[SUPPLIED INFORMATION Boundary: Start]

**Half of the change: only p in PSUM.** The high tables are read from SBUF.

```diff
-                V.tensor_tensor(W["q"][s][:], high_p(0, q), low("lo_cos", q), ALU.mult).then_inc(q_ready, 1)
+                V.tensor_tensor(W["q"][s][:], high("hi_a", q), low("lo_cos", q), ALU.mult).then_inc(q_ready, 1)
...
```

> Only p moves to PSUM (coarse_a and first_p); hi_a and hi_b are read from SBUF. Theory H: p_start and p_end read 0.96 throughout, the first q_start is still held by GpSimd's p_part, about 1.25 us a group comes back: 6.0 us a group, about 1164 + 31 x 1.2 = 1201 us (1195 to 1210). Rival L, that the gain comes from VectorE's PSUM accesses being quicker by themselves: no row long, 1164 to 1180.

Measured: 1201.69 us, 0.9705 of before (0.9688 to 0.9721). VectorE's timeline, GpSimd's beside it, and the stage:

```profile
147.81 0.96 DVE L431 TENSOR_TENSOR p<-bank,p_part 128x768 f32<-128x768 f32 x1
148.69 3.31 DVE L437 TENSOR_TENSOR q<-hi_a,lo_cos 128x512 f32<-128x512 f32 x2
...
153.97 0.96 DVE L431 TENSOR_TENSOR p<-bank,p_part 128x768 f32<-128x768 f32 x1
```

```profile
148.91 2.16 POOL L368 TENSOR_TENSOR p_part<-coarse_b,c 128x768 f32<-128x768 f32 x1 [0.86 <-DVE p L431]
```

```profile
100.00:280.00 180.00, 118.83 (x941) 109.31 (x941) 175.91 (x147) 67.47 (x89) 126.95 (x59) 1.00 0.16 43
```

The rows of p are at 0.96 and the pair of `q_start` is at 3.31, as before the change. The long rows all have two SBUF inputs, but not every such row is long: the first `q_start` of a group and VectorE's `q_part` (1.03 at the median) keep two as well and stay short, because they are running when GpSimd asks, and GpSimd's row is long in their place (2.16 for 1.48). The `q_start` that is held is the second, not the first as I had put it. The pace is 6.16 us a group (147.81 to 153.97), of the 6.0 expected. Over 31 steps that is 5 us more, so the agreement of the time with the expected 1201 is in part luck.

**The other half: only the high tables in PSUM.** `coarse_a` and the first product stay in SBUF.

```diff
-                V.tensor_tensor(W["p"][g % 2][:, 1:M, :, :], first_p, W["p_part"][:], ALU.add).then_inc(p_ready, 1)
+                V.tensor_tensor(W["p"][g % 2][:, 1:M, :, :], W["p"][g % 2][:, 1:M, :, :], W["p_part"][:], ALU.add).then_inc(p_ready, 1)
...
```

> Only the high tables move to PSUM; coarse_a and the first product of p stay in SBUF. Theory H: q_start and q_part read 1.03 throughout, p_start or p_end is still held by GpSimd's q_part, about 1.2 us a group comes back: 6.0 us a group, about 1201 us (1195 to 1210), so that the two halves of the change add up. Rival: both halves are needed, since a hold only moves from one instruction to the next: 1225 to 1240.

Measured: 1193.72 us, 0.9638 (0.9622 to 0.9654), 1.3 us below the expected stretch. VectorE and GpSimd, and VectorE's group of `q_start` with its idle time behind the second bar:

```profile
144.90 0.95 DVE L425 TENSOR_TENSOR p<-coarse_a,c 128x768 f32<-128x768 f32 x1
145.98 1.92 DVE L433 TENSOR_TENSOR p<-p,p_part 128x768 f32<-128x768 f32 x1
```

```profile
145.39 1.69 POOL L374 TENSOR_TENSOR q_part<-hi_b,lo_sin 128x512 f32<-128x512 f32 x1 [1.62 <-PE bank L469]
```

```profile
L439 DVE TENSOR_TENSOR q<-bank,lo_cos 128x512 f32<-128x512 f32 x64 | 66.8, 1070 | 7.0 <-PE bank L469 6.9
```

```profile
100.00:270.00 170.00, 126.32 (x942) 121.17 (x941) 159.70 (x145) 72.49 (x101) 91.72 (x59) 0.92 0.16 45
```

[SUPPLIED INFORMATION Boundary: End]

Output a faithful copy of every entry, keeping each line as written.

**Half of the change: only p in PSUM.** The high tables are read from SBUF.

```diff
-                V.tensor_tensor(W["q"][s][:], high_p(0, q), low("lo_cos", q), ALU.mult).then_inc(q_ready, 1)
+                V.tensor_tensor(W["q"][s][:], high("hi_a", q), low("lo_cos", q), ALU.mult).then_inc(q_ready, 1)
...
```

> Only p moves to PSUM (coarse_a and first_p); hi_a and hi_b are read from SBUF. Theory H: p_start and p_end read 0.96 throughout, the first q_start is still held by GpSimd's p_part, about 1.25 us a group comes back: 6.0 us a group, about 1164 + 31 x 1.2 = 1201 us (1195 to 1210). Rival L, that the gain comes from VectorE's PSUM accesses being quicker by themselves: no row long, 1164 to 1180.

Measured: 1201.69 us, 0.9705 of before (0.9688 to 0.9721). VectorE's timeline, GpSimd's beside it, and the stage:

```profile
147.81 0.96 DVE L431 TENSOR_TENSOR p<-bank,p_part 128x768 f32<-128x768 f32 x1
148.69 3.31 DVE L437 TENSOR_TENSOR q<-hi_a,lo_cos 128x512 f32<-128x512 f32 x2
...
153.97 0.96 DVE L431 TENSOR_TENSOR p<-bank,p_part 128x768 f32<-128x768 f32 x1
```

```profile
148.91 2.16 POOL L368 TENSOR_TENSOR p_part<-coarse_b,c 128x768 f32<-128x768 f32 x1 [0.86 <-DVE p L431]
```

```profile
100.00:280.00 180.00, 118.83 (x941) 109.31 (x941) 175.91 (x147) 67.47 (x89) 126.95 (x59) 1.00 0.16 43
```

The rows of p are at 0.96 and the pair of `q_start` is at 3.31, as before the change. The long rows all have two SBUF inputs, but not every such row is long: the first `q_start` of a group and VectorE's `q_part` (1.03 at the median) keep two as well and stay short, because they are running when GpSimd asks, and GpSimd's row is long in their place (2.16 for 1.48). The `q_start` that is held is the second, not the first as I had put it. The pace is 6.16 us a group (147.81 to 153.97), of the 6.0 expected. Over 31 steps that is 5 us more, so the agreement of the time with the expected 1201 is in part luck.

**The other half: only the high tables in PSUM.** `coarse_a` and the first product stay in SBUF.

```diff
-                V.tensor_tensor(W["p"][g % 2][:, 1:M, :, :], first_p, W["p_part"][:], ALU.add).then_inc(p_ready, 1)
+                V.tensor_tensor(W["p"][g % 2][:, 1:M, :, :], W["p"][g % 2][:, 1:M, :, :], W["p_part"][:], ALU.add).then_inc(p_ready, 1)
...
```

> Only the high tables move to PSUM; coarse_a and the first product of p stay in SBUF. Theory H: q_start and q_part read 1.03 throughout, p_start or p_end is still held by GpSimd's q_part, about 1.2 us a group comes back: 6.0 us a group, about 1201 us (1195 to 1210), so that the two halves of the change add up. Rival: both halves are needed, since a hold only moves from one instruction to the next: 1225 to 1240.

Measured: 1193.72 us, 0.9638 (0.9622 to 0.9654), 1.3 us below the expected stretch. VectorE and GpSimd, and VectorE's group of `q_start` with its idle time behind the second bar:

```profile
144.90 0.95 DVE L425 TENSOR_TENSOR p<-coarse_a,c 128x768 f32<-128x768 f32 x1
145.98 1.92 DVE L433 TENSOR_TENSOR p<-p,p_part 128x768 f32<-128x768 f32 x1
```

```profile
145.39 1.69 POOL L374 TENSOR_TENSOR q_part<-hi_b,lo_sin 128x512 f32<-128x512 f32 x1 [1.62 <-PE bank L469]
```

```profile
L439 DVE TENSOR_TENSOR q<-bank,lo_cos 128x512 f32<-128x512 f32 x64 | 66.8, 1070 | 7.0 <-PE bank L469 6.9
```

```profile
100.00:270.00 170.00, 126.32 (x942) 121.17 (x941) 159.70 (x145) 72.49 (x101) 91.72 (x59) 0.92 0.16 45
```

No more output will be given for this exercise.